------ Raw data
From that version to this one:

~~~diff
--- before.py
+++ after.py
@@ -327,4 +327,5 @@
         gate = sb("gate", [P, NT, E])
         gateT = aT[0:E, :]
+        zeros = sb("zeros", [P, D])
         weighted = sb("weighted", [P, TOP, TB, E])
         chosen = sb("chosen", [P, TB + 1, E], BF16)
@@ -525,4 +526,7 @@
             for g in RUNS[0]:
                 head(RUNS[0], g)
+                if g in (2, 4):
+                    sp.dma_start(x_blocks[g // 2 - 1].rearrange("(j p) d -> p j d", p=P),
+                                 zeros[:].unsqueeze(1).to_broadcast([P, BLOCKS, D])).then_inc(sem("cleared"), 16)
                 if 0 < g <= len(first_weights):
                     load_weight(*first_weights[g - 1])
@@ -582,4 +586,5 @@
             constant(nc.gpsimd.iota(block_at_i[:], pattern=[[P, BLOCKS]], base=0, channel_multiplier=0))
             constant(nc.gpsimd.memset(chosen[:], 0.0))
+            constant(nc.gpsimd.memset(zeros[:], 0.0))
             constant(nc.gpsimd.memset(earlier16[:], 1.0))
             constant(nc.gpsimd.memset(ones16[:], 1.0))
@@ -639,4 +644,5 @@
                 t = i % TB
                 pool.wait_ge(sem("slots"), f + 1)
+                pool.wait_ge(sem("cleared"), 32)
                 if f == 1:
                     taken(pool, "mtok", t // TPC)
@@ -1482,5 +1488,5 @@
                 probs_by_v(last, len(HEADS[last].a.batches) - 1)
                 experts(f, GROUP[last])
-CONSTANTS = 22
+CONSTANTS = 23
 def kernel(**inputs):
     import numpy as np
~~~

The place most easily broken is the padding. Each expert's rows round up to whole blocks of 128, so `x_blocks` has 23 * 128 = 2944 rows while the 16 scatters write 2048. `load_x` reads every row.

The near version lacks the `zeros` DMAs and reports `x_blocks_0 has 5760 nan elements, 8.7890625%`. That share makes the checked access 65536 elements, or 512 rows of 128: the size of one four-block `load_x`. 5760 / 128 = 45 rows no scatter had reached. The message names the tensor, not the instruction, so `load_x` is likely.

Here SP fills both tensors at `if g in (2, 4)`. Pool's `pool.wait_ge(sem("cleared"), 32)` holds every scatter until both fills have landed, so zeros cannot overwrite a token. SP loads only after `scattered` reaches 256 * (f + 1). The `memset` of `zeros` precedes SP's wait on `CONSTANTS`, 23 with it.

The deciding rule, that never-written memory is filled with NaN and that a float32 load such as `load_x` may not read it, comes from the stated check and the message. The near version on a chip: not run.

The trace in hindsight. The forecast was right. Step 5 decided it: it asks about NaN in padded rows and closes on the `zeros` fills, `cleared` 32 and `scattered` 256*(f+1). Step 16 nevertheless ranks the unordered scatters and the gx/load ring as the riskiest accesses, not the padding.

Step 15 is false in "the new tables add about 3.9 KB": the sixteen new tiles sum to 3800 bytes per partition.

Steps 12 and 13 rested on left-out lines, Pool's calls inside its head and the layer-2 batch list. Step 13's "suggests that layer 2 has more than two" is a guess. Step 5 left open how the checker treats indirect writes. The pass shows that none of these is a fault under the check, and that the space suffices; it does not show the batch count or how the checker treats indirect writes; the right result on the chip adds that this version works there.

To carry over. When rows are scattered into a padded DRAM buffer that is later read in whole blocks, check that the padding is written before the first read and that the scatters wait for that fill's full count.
------------
▶ _Problem requirements_
Print the first line of the records above and each line after it, exactly, through the line with "sp.dma_start(x_blocks[g // 2".

▶ _Task answer_
From that version to this one:

~~~diff
--- before.py
+++ after.py
@@ -327,4 +327,5 @@
         gate = sb("gate", [P, NT, E])
         gateT = aT[0:E, :]
+        zeros = sb("zeros", [P, D])
         weighted = sb("weighted", [P, TOP, TB, E])
         chosen = sb("chosen", [P, TB + 1, E], BF16)
@@ -525,4 +526,7 @@
             for g in RUNS[0]:
                 head(RUNS[0], g)
+                if g in (2, 4):
+                    sp.dma_start(x_blocks[g // 2 - 1].rearrange("(j p) d -> p j d", p=P),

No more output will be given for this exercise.